Dataset items:
-- Opening Marker --
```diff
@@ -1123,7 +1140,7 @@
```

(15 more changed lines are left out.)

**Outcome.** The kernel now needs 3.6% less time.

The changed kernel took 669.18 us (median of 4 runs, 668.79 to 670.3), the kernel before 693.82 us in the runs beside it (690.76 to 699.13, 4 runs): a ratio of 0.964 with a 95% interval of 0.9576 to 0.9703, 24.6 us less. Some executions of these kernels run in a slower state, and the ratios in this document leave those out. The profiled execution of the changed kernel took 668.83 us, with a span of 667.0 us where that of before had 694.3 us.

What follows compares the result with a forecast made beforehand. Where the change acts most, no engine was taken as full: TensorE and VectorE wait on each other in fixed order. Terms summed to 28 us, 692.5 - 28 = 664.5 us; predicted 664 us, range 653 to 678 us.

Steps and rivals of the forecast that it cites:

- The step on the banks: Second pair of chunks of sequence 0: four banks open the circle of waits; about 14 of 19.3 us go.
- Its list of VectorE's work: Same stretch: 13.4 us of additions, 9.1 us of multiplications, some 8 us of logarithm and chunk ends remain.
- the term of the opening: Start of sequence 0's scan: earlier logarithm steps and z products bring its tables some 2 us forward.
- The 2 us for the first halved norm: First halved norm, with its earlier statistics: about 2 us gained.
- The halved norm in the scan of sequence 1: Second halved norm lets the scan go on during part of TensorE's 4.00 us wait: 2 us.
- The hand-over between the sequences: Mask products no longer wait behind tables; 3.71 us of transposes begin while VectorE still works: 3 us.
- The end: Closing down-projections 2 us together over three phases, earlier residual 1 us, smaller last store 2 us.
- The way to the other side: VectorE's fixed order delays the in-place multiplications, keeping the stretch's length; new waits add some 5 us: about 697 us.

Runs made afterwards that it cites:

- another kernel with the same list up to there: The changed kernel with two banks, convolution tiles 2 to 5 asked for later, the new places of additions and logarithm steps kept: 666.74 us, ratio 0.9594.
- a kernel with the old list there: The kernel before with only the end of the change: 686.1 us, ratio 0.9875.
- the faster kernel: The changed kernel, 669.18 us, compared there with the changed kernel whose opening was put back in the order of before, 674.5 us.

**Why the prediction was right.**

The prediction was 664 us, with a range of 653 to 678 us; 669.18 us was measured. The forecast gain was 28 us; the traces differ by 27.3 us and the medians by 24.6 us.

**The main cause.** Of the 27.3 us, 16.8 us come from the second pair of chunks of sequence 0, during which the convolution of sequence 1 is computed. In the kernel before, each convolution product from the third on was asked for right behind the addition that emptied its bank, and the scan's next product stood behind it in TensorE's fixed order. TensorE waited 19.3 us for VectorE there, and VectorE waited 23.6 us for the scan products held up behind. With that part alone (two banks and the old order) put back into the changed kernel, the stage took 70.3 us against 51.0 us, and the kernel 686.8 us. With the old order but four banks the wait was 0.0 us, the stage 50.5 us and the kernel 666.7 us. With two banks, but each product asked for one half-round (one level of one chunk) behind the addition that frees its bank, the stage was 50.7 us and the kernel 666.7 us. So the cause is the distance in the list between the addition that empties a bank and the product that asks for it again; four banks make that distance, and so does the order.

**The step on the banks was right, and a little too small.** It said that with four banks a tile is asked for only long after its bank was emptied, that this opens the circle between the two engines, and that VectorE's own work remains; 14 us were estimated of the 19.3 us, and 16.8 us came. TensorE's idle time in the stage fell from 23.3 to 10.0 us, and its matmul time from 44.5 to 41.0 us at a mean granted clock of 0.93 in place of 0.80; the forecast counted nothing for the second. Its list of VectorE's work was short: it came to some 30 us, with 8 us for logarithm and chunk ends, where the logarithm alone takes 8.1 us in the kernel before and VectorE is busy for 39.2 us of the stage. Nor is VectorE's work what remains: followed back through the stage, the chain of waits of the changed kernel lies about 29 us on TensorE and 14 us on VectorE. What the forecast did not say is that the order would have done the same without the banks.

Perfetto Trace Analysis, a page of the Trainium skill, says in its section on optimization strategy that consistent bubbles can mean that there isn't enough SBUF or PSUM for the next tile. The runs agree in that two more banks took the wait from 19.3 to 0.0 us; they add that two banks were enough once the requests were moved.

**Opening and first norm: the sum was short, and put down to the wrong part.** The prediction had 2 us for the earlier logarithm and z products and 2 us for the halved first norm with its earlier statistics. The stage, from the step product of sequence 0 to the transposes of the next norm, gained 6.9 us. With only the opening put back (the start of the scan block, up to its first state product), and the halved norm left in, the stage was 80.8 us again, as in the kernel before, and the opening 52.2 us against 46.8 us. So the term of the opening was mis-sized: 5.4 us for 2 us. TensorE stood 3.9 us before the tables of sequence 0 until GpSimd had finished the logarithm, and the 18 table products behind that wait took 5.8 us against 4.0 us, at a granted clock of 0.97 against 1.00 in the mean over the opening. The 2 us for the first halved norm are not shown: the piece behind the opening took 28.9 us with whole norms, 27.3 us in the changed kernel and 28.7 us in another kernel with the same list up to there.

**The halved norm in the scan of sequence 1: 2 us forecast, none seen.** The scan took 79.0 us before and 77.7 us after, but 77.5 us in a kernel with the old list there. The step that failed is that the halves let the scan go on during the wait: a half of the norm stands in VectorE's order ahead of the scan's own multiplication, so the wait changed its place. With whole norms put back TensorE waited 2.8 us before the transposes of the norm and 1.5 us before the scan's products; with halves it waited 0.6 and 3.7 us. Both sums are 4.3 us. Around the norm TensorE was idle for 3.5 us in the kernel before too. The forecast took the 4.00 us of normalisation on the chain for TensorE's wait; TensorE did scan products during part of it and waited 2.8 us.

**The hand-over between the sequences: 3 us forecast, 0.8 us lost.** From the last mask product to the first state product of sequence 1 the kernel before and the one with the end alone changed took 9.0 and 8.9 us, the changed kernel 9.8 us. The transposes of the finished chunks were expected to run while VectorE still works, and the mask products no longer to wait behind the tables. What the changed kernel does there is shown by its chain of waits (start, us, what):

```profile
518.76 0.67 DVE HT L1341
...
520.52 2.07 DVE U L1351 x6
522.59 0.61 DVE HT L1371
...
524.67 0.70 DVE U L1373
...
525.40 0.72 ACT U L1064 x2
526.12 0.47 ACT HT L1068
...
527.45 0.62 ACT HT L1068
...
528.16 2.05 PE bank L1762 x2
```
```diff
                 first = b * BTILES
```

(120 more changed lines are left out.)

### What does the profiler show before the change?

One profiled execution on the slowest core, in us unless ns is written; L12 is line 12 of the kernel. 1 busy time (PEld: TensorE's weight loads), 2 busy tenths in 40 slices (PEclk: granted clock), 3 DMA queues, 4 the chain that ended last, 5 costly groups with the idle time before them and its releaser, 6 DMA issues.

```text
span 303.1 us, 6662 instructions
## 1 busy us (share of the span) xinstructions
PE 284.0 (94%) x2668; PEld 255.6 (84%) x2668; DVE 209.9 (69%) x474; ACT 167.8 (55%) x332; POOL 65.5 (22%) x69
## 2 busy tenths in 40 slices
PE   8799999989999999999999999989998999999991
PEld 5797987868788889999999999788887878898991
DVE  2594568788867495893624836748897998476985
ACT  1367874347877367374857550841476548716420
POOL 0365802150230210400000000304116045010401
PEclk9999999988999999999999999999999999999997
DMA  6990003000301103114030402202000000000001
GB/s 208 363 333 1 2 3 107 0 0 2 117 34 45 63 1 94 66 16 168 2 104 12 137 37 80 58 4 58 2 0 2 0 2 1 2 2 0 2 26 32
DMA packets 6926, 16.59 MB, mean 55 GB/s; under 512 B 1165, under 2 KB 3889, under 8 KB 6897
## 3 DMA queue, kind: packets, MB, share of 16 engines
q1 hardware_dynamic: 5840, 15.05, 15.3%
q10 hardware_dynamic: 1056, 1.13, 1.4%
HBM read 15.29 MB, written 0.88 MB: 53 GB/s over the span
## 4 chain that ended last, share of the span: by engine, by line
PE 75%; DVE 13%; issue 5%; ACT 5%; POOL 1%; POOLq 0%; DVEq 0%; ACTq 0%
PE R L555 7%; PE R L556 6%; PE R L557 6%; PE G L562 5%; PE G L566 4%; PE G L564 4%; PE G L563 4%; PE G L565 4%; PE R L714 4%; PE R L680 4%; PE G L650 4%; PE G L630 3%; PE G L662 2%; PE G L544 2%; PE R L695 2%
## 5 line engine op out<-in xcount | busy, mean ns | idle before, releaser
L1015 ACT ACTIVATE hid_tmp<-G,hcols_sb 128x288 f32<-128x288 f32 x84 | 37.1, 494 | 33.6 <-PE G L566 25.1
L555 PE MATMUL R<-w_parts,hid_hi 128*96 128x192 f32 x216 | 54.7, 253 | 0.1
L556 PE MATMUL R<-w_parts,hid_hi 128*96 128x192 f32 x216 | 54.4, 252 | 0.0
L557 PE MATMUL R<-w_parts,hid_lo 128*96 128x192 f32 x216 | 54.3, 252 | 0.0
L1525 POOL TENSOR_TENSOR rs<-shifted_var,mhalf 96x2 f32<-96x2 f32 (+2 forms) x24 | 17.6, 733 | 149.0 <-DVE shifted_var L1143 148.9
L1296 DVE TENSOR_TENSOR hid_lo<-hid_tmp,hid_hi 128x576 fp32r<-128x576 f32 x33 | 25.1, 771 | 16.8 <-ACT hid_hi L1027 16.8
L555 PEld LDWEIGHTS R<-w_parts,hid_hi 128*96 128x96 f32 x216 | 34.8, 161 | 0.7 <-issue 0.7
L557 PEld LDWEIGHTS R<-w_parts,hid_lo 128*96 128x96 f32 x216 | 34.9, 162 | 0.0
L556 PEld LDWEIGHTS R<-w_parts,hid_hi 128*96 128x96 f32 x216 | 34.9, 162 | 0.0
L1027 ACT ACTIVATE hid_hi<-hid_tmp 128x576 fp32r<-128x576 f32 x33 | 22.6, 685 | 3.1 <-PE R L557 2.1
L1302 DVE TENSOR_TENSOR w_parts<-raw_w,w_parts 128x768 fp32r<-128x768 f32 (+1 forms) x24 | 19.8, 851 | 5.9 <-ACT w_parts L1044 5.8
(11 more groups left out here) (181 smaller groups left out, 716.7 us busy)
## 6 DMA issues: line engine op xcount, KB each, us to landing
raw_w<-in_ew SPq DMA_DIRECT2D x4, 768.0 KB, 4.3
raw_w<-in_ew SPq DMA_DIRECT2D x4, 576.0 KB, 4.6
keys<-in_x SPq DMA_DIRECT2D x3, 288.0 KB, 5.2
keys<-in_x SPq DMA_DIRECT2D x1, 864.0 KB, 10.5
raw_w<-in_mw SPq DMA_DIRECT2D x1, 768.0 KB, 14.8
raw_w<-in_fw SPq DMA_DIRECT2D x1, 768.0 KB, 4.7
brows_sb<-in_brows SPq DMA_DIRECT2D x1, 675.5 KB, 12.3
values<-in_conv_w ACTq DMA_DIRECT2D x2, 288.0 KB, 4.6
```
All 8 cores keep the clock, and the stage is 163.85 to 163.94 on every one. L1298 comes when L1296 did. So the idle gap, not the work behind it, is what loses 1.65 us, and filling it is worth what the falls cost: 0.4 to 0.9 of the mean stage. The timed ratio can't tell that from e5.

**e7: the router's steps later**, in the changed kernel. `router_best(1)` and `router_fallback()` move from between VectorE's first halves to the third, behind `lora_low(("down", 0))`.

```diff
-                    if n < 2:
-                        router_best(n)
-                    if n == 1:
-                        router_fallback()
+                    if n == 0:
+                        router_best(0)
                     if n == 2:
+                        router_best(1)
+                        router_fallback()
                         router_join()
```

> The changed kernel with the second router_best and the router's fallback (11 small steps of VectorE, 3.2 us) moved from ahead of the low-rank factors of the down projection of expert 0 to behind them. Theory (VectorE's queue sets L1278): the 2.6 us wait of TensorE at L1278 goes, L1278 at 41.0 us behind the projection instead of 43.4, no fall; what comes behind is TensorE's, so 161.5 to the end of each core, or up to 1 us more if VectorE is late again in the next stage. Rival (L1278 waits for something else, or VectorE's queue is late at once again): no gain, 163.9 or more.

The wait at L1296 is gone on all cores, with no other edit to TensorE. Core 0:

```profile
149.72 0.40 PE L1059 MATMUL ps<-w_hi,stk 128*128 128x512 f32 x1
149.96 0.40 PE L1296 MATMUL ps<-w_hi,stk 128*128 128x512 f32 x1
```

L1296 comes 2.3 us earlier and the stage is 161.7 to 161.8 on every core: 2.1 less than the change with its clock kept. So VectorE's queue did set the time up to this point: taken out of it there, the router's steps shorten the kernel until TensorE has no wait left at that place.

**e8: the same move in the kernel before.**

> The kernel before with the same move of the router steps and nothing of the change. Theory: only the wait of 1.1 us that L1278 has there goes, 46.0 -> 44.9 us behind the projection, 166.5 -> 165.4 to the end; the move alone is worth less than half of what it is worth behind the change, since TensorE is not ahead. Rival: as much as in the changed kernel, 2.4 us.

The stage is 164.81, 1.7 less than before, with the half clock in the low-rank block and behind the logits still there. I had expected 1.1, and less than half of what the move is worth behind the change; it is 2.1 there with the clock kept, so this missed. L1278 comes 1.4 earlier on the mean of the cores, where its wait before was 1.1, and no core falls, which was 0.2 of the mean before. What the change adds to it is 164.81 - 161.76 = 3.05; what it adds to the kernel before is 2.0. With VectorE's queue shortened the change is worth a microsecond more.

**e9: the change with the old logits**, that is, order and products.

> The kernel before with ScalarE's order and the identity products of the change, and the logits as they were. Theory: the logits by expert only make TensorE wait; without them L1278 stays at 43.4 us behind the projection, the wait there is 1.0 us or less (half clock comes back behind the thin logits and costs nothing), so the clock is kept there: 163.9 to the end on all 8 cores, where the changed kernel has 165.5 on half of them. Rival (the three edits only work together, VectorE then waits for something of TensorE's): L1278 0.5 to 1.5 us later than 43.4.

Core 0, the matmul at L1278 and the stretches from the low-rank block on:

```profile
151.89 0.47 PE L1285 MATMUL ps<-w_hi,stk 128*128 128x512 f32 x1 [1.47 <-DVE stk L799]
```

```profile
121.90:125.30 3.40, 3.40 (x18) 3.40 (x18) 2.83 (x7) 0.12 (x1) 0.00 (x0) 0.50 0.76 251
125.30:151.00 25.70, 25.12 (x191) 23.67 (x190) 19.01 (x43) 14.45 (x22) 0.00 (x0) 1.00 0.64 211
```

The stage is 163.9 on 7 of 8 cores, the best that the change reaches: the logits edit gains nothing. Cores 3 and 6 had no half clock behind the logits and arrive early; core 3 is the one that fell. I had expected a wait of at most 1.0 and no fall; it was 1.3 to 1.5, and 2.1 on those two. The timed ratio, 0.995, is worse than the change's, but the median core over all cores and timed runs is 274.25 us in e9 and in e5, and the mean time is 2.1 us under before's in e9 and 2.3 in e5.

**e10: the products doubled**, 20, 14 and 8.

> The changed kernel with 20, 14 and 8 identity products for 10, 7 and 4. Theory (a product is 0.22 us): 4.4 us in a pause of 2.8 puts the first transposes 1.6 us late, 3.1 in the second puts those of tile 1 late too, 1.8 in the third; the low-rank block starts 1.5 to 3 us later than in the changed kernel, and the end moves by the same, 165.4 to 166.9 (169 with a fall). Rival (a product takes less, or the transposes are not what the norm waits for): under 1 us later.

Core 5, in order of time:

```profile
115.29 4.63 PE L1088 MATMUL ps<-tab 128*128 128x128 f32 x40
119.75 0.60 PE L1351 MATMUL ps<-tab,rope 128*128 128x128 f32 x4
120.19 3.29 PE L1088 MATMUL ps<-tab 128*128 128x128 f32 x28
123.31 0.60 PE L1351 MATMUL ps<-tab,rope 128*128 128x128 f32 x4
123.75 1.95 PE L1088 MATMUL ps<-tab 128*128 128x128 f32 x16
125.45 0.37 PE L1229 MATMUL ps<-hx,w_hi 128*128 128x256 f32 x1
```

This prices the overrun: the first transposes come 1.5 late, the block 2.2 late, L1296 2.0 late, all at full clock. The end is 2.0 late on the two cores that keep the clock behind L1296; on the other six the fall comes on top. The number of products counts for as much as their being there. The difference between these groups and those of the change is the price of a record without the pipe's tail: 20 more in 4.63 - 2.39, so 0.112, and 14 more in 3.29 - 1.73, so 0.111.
-- Closing Marker --
- _Task details_
Scan the entries above for the word "lines" and collect each line holding it.

- _Result of the exercise_
(15 more changed lines are left out.)
(120 more changed lines are left out.)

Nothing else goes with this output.